Hamburgers and Responsive Website Design
A family member works for a large company that recently launched a new website. It looks impressive. Responsive design, motion graphics, video...it's all there. But it's destined to be a failure.
Responsive design has firmly latched onto the collective consciousness of the insurance community and why not? It looks 'clean' and has a certain visual drama courtesy of those big glossy images. Cool. But most of the responsive design websites we see cropping up across the insurance agency landscape are destined to fail as well.
Back to the family member for a moment. Let's just say he (or she) works for a company that delivers services to a highly regulated industry. Like a lot of highly regulated industries, technology updates are well behind the curve, and so in the office environments of the company's clients, computer operating systems are a few versions back, everyone is using IE browsers on display screens that are equivalent in size to tablet displays.
The company recognized the shift to mobile browsing and went with a responsive design to be sure their new website was mobile friendly. The cardinal sin committed here was not designing for the optimal experience of the actual end user, the clients and their work environment. Instead, design requirements were developed by canvassing team members and company stakeholders, not the actual users. If end users had been consulted, the company would have realized that client experience with a new website would be through an outdated desktop environment. Mobile only or mobile first responsive design wouldn't have been the starting point. But it was and things just aren't going to work out.
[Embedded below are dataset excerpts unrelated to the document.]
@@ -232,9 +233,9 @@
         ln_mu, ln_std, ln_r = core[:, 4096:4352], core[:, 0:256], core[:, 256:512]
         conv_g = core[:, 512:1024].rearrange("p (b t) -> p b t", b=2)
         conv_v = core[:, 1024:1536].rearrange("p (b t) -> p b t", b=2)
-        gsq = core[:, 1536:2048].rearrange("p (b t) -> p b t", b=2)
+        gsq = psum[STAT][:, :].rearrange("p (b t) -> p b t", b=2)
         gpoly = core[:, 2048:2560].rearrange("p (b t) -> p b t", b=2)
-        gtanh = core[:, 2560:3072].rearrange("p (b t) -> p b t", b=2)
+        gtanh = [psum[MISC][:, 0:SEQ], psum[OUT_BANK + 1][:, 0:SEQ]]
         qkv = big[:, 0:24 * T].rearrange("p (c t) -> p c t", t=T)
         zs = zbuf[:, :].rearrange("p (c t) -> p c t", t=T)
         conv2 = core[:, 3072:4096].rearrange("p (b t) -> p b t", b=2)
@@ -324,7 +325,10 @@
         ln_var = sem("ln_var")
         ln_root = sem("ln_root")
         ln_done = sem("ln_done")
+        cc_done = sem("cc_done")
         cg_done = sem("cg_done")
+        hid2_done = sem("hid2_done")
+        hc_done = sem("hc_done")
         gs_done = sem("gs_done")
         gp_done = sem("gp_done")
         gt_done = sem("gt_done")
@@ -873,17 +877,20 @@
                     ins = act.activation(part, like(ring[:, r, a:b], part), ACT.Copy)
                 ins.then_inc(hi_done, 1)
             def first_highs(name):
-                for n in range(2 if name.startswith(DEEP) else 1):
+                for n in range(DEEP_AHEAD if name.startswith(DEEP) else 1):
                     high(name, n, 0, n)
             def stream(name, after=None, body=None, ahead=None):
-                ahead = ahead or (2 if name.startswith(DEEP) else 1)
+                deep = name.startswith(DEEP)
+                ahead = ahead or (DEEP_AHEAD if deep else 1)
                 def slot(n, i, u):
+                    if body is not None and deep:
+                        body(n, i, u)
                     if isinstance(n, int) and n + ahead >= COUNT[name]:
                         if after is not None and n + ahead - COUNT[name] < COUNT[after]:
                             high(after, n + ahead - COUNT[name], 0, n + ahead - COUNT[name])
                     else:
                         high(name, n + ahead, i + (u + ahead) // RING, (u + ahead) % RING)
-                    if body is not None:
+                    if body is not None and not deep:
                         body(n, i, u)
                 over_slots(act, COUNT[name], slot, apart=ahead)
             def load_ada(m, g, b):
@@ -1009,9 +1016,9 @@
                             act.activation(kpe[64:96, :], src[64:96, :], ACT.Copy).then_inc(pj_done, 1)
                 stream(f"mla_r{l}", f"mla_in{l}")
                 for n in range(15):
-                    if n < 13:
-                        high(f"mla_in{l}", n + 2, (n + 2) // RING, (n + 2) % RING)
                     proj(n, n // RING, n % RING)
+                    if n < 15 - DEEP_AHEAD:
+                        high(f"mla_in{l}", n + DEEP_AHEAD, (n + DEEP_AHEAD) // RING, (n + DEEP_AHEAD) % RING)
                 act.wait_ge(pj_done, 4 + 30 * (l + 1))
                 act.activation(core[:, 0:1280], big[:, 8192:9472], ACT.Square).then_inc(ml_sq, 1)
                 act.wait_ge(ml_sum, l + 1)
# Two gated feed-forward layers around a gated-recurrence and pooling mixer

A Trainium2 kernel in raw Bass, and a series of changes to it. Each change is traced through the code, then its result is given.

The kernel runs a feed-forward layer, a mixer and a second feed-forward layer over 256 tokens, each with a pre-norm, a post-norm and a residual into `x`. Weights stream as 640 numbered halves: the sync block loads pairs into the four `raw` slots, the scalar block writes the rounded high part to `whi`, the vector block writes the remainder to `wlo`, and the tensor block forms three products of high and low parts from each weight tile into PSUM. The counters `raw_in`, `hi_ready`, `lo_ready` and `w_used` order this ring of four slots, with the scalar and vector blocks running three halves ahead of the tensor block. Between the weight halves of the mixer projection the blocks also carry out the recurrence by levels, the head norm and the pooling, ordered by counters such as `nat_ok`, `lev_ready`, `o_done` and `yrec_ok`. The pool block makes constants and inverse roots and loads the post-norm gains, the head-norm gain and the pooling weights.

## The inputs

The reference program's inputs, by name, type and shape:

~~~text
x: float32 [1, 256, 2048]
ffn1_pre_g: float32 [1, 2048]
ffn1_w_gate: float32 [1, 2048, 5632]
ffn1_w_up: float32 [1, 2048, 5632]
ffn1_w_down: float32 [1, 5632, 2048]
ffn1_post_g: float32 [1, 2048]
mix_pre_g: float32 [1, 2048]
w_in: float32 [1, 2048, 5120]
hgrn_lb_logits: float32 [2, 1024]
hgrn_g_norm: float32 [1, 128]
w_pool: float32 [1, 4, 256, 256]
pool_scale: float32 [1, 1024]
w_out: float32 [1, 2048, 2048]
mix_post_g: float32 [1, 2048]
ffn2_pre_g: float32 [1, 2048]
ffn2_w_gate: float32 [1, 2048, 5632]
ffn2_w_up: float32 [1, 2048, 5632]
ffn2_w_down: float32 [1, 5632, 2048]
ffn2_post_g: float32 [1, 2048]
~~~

Numerous responsive designs have been available through Word Press and other platforms and insurance agencies have been adopting these designs at an increasing rate. Sometimes these sites will work out. But in many cases, money will be spent to update a design and website conversions will fall leading to a negative return on investment.
Responsive design in and of itself is not bad, Confluency uses it as well. However, responsive design, or any design that does not put the end user experience (UX) at the center of design goals, is bad and is doomed to be a failure. But don't take my word for it.
Two recent articles were published, based on a study by the Nielsen Noman Group, both quantify the 'badness' that is bound to result when UX isn't a consideration in website design. The first, 'Hamburger Menus and Hidden Navigation Hurt UX Metrics', shows how hidden menus frustrate website users and reduce website conversions. Too many insurance agency websites fall back on hamburger menus as a web page 'responds' to a smaller screen (like the desktop screens in those client offices where my family member works). And the evidence shows that the end user will only work so hard to find what they want.
The other article, 'Mobile First is NOT Mobile Only', delves into the study from another angle - the oversight or laziness that results in ineffective responsive website design...and hamburgers.
Hamburgers are an all-American food and many of us enjoy them from time-to-time. But hamburgers in the diet, in the wrong place or in the wrong quantities, can have health consequences. So can hamburgers in your insurance agency web design.